A tarde chuvosa de anteontem não impediu a descontração do encontro, que começou com atraso devido aos alagamentos. Na mesa do bar estavam representantes de algumas das comunidades de samba de São Paulo, movimento que tomou conta das periferias.
Presentes Selito SD, do Projeto Nosso Samba de Osasco, T.Kaçula, da Rua do Samba Paulista, Babalu, do Samba da Laje, Marquinhos Dikuã, do Samba de Todos os Tempos, Marquinhos Jaca, da Vai-Vai, e Caio Prado, ex-Projeto Nosso Samba. Adriana Moreira, uma das belas vozes desta geração de sambistas, avisa que ela e Douglas Germano não conseguirão vir por conta da chuva. Entre sambas e risadas, eles contam a história do novo samba paulista.
Nos anos 90, surgiram os primeiros sinais de saturação do pagode comercial. Ao mesmo tempo, as escolas de samba vinham deixando de agregar compositores para se tornarem um triste pastiche dos desfiles cariocas. Não havia mais espaços para os compositores. Alguns anunciaram a morte do samba, mas ele sobreviveu tímida e desorganizadamente nos quintais e botecos da periferia paulistana.
Em 1997, surgiu o Mutirão do Samba, um encontro de sambistas, visando o culto ao samba de raiz, a formação de novos talentos e a exibição de novos sambas. Douglas, um dos fundadores, via ali um estímulo à criação. "O Mutirão nasceu com a vontade de registrar nossa própria história. Neste grupo de 32 pessoas havia compositores, percussionistas de escola de samba e de botequim, instrumentistas, cantores."
Surgia algo novo em São Paulo. "Uma roda com composições próprias, que era ao mesmo tempo um encontro e um espaço de formação", lembra Adriana. O mutirão durou três anos e dali saiu toda uma nova geração de compositores e músicos, alguns com trabalhos autorais, como Adriana, Douglas e Kiko Dinucci.
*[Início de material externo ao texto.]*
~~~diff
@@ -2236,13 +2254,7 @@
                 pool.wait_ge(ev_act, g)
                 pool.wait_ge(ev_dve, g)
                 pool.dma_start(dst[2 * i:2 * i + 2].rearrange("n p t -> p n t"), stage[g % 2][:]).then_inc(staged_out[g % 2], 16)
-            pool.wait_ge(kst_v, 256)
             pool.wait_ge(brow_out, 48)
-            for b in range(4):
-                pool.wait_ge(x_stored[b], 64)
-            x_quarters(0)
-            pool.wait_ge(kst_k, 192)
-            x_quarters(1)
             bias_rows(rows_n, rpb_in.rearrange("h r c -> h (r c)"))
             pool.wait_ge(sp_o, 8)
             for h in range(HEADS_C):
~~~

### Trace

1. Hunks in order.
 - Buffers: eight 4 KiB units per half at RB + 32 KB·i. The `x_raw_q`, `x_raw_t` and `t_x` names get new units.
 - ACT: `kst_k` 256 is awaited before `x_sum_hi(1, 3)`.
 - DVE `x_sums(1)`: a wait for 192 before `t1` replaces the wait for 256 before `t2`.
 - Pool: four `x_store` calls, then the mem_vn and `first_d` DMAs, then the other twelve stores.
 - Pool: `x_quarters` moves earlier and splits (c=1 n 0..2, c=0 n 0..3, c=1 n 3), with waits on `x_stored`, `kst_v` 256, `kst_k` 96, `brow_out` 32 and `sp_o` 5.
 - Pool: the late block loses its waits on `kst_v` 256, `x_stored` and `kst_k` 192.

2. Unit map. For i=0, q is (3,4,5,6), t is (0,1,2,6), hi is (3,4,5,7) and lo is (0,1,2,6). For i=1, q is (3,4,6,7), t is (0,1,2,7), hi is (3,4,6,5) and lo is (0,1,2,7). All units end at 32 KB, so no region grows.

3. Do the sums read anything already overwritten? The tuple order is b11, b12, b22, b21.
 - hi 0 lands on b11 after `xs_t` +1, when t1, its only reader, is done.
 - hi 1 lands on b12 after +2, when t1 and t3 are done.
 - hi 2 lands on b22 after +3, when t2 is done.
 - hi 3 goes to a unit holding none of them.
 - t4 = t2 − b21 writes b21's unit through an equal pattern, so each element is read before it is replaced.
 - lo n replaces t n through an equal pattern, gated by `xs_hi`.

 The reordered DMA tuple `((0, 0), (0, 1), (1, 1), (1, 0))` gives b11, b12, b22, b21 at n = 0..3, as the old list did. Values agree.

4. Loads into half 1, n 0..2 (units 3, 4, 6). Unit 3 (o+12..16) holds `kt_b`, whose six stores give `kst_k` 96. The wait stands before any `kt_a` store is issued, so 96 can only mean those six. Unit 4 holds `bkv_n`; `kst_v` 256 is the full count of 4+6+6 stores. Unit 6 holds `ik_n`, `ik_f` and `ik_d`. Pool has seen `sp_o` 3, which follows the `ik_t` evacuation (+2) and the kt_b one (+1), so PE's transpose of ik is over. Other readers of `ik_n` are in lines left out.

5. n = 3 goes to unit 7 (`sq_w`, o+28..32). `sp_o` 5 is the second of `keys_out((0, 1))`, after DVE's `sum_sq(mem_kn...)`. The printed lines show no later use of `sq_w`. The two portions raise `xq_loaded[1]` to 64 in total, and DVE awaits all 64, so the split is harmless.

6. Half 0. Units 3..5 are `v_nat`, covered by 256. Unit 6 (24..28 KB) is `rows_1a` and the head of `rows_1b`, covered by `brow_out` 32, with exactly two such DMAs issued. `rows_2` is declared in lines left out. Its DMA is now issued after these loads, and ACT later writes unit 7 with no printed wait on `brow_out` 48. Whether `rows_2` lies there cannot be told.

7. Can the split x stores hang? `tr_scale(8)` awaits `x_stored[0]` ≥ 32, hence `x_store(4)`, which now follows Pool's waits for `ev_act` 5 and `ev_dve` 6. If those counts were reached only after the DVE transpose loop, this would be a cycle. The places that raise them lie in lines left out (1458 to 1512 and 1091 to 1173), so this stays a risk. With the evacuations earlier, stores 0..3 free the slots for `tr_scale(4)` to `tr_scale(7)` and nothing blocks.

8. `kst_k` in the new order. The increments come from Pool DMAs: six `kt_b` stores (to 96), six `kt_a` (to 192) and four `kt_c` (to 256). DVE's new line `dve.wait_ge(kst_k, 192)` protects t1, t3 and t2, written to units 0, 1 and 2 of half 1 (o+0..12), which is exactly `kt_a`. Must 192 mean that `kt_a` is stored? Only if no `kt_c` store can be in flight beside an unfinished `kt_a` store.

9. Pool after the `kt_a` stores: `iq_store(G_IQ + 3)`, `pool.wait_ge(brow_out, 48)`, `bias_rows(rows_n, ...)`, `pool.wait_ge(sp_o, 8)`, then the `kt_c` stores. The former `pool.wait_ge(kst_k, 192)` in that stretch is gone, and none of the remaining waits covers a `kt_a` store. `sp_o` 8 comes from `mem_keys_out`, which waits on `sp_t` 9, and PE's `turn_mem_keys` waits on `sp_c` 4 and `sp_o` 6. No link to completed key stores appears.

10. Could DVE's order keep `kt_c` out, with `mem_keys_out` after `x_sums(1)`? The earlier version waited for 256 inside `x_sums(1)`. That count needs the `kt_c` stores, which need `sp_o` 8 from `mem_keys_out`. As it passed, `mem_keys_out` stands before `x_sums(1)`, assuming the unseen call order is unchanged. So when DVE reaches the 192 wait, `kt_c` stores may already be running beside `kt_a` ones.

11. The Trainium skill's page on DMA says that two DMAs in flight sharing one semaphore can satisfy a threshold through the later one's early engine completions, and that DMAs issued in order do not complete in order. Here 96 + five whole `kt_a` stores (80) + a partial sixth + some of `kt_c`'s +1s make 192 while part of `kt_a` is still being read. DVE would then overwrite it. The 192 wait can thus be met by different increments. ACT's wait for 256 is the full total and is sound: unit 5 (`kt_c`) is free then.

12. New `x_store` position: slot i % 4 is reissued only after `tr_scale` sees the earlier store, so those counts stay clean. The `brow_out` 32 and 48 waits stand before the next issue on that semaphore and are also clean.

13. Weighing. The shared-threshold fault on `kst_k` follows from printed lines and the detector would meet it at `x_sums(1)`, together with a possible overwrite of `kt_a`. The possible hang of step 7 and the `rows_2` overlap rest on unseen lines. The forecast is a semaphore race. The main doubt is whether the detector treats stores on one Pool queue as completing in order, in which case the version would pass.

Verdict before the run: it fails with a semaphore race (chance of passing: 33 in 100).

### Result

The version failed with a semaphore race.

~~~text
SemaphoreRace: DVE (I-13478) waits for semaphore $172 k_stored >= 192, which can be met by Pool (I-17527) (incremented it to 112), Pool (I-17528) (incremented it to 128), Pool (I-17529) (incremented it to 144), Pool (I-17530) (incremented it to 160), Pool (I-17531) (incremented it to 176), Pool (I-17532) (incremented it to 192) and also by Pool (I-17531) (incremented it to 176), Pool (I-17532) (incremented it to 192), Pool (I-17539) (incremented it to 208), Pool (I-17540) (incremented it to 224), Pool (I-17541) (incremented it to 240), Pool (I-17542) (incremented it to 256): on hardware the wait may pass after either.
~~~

A experiência do Mutirão serviu como inspiração para a formação de uma série de novas experiências. Projeto Nosso Samba, Samba da Vela, Samba Autêntico, Samba da Laje, Samba de Todos os Tempos, entre dezenas de comunidades. "Surgiu uma série desses núcleos, a partir do samba tradicional", conta Selito. "Ninguém aguentava mais aquela mesmice dos anos 90", diz Kaçula. "A vulgarização das letras a repetição das fórmulas de sucesso."
As comunidades são um culto às batucadas, uma retomada do samba a partir da tradição, que gerou uma nova sonoridade paulistana.
O movimento desencadeou também a busca de um samba com sotaque próprio, livre do samba do Rio. Caio Prado identifica a ideia de morte do samba com o culto excessivo ao passado do samba carioca. "Queríamos um samba com ideias nossas, literatura nossa, que falasse do nosso cotidiano."
O novo samba paulistano procura ser a crônica de seu tempo e espaço. Como observa Marquinhos Jaca, "tem gente que usa roupa de bamba da antiga, agindo como se vivesse em 1954. Nosso samba tem que retratar nossa realidade".
Marquinho Dikuã acredita que as comunidades possam abrir uma nova possibilidade para sua geração de sambistas. Está em curso um boom de independente de discos de samba. "Hoje há em São Paulo 30, 40 comunidades de samba que reúnem por ano 300 a 400 mil pessoas. Temos público." Caio coloca um porém: "A gente conseguiu se reunir para produzir, mas essa produção não consegue ser escoada. A pergunta é como quebrar a barreira e cair nas graças do povo."